#### What the exercise asks
All lines from the one containing "CT, S] arrives." down to the one containing "- DVE is unrolled, with", both ends included, are to be given again exactly; omit the rest of the listing below.

#### Study material
■ ■ ■ ■ ■ ■ ■

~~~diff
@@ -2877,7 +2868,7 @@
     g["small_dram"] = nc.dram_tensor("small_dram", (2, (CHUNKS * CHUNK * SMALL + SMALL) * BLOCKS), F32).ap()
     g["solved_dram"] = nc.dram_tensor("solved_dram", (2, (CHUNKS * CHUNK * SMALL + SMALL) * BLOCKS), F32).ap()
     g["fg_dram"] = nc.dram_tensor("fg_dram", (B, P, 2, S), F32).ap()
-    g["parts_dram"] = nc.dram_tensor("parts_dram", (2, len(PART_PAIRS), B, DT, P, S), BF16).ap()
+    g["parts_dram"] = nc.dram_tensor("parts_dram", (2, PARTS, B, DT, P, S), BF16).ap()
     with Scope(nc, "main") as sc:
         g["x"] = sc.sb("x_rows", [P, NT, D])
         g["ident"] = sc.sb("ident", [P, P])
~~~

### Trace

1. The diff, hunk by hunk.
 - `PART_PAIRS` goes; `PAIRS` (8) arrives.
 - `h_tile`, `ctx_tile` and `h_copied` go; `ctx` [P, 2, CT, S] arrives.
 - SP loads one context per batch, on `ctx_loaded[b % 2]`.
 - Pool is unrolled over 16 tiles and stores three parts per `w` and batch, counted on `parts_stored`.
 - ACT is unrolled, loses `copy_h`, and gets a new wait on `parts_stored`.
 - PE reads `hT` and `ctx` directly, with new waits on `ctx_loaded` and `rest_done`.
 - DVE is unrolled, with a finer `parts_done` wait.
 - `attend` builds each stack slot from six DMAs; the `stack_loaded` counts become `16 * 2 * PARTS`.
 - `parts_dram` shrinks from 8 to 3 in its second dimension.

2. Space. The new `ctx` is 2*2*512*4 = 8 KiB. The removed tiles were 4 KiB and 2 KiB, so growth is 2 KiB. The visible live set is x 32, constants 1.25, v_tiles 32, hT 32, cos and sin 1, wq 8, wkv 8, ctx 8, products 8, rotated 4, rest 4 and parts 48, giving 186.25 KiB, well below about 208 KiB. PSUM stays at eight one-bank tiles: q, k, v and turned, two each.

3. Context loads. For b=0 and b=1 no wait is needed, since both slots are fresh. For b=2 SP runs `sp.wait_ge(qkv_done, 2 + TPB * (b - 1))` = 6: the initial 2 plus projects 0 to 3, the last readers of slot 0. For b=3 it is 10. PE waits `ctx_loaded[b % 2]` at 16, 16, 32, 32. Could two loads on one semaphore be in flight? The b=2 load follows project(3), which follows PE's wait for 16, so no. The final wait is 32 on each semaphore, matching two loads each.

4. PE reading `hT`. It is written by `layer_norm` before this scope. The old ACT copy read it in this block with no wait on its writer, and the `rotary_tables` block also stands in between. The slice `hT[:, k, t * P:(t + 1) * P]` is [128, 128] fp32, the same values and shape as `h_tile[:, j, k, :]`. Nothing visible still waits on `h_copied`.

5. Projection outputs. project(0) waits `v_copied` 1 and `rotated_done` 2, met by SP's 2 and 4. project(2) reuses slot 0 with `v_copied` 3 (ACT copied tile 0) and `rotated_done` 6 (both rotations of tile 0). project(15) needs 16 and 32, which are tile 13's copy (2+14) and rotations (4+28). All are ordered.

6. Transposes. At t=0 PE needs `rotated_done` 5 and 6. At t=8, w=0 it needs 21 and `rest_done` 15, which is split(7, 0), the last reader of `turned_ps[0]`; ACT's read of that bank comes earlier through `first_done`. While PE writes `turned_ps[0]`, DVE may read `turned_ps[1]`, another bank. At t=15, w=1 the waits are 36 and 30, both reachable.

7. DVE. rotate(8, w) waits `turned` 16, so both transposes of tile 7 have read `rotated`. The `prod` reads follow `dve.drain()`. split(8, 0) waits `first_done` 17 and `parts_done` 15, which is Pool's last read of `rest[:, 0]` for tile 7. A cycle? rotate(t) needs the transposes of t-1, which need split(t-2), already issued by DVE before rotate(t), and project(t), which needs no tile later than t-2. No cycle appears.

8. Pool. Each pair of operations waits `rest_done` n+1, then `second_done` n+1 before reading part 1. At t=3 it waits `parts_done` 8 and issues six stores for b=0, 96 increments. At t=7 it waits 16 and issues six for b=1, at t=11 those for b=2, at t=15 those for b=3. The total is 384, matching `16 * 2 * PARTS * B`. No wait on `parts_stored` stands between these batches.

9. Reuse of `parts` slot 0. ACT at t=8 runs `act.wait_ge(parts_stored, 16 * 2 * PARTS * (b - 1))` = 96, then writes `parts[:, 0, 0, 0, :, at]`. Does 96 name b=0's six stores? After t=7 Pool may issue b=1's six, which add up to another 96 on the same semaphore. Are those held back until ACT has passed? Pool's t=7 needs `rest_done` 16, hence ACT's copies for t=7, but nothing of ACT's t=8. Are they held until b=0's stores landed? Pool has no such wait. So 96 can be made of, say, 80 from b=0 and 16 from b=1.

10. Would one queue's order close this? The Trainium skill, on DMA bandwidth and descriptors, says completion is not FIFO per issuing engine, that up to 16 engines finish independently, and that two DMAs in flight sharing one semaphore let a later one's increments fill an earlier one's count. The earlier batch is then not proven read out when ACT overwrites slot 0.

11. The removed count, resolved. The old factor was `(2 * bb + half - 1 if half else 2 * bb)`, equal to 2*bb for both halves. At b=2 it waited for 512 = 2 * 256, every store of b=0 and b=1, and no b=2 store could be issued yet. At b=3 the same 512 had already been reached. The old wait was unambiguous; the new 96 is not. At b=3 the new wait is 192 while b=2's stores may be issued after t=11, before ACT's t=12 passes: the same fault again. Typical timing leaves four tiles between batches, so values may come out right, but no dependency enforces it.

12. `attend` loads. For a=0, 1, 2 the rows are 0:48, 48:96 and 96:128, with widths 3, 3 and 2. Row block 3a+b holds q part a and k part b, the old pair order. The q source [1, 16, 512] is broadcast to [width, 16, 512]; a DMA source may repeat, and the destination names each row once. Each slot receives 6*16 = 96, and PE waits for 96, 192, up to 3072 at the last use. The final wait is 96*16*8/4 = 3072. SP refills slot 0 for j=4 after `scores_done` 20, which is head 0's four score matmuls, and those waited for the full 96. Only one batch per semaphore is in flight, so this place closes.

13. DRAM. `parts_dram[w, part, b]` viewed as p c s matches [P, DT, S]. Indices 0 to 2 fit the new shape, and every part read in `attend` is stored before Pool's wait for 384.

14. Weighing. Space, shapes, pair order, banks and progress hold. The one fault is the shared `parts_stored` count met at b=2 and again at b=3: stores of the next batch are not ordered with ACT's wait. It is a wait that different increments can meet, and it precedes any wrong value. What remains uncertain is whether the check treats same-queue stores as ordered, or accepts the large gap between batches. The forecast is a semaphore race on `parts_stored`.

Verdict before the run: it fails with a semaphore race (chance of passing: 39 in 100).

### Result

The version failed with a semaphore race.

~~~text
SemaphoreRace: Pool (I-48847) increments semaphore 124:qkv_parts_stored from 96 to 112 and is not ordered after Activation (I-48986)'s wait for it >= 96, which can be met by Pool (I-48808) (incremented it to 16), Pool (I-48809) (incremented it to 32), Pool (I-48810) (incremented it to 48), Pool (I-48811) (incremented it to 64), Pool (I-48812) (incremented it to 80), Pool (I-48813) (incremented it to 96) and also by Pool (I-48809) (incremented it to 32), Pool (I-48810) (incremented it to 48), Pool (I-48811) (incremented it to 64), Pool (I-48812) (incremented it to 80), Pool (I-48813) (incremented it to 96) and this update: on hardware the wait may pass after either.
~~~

■ ■ ■ ■ ■ ■ ■

#### Output of the task
 - `h_tile`, `ctx_tile` and `h_copied` go; `ctx` [P, 2, CT, S] arrives.
 - SP loads one context per batch, on `ctx_loaded[b % 2]`.
 - Pool is unrolled over 16 tiles and stores three parts per `w` and batch, counted on `parts_stored`.
 - ACT is unrolled, loses `copy_h`, and gets a new wait on `parts_stored`.
 - PE reads `hT` and `ctx` directly, with new waits on `ctx_loaded` and `rest_done`.
 - DVE is unrolled, with a finer `parts_done` wait.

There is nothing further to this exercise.